◆ What this task involves ◆
Filter the lines below, copying only those with the string "None".

◆ Source data ◆
==================================================

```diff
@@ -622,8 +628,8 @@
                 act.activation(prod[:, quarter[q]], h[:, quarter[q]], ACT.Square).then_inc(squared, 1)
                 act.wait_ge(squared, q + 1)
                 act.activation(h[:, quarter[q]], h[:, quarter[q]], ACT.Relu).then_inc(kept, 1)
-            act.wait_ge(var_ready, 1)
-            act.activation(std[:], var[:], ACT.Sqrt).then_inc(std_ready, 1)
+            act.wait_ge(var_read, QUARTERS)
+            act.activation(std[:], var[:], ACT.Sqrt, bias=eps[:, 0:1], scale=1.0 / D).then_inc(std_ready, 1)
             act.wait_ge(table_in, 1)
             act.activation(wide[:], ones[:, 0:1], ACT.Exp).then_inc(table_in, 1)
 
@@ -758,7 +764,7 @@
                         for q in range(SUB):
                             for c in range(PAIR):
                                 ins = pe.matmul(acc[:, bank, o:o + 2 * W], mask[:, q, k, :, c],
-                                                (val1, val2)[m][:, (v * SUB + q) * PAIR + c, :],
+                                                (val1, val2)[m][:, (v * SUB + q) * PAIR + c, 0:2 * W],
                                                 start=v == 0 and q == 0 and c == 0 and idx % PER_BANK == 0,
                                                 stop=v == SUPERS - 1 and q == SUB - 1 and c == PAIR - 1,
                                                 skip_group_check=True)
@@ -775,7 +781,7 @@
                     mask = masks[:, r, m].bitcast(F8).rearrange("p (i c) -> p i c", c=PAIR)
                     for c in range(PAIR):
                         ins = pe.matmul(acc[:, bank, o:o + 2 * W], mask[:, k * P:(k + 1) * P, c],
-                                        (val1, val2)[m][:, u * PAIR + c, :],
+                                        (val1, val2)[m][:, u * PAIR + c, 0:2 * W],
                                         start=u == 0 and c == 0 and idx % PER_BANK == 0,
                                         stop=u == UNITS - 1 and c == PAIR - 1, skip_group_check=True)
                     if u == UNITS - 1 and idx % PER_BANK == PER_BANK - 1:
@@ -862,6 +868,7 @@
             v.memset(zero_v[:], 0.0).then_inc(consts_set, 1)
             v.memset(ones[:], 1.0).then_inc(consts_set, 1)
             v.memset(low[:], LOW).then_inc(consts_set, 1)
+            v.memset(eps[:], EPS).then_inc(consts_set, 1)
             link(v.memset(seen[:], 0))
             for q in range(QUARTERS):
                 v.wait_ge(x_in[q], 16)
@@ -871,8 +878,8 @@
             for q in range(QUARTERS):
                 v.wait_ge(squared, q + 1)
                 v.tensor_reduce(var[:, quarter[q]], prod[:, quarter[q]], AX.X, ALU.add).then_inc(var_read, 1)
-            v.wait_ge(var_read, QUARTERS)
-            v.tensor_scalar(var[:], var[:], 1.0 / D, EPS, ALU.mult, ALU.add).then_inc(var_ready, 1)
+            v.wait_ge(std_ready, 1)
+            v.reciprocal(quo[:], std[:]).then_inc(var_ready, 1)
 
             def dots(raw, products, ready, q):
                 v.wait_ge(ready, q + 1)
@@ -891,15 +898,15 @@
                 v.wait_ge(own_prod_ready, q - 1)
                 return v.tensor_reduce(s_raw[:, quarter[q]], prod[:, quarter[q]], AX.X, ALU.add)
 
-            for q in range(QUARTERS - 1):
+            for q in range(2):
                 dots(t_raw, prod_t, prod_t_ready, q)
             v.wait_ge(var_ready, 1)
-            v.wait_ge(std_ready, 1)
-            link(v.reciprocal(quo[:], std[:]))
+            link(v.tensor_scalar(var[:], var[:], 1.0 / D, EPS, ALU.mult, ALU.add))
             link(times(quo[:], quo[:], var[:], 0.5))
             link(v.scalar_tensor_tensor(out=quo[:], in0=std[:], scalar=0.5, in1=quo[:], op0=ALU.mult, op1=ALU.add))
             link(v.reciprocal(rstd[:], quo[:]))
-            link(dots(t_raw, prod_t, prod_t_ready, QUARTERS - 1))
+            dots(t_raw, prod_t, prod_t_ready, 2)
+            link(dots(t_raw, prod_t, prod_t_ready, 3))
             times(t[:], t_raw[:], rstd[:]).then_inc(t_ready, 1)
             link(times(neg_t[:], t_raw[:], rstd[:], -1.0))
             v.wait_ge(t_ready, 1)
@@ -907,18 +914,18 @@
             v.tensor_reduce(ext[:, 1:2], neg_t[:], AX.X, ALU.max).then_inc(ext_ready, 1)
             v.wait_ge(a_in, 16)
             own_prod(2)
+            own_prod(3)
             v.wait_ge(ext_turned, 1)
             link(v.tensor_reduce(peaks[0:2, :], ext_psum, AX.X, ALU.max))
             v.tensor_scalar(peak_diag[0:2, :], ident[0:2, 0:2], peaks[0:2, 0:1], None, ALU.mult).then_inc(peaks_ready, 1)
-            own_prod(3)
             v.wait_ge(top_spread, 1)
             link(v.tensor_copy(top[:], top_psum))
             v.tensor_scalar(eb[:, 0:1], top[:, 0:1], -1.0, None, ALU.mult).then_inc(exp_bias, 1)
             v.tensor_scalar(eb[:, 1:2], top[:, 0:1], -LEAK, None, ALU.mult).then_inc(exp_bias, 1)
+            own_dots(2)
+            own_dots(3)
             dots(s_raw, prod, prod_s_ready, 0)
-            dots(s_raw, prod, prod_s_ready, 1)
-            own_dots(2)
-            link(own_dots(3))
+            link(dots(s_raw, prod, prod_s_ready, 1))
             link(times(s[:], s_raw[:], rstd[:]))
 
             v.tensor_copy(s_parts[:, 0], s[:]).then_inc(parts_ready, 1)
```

==================================================

◆ Your response ◆
             v.tensor_scalar(peak_diag[0:2, :], ident[0:2, 0:2], peaks[0:2, 0:1], None, ALU.mult).then_inc(peaks_ready, 1)
             v.tensor_scalar(eb[:, 0:1], top[:, 0:1], -1.0, None, ALU.mult).then_inc(exp_bias, 1)
             v.tensor_scalar(eb[:, 1:2], top[:, 0:1], -LEAK, None, ALU.mult).then_inc(exp_bias, 1)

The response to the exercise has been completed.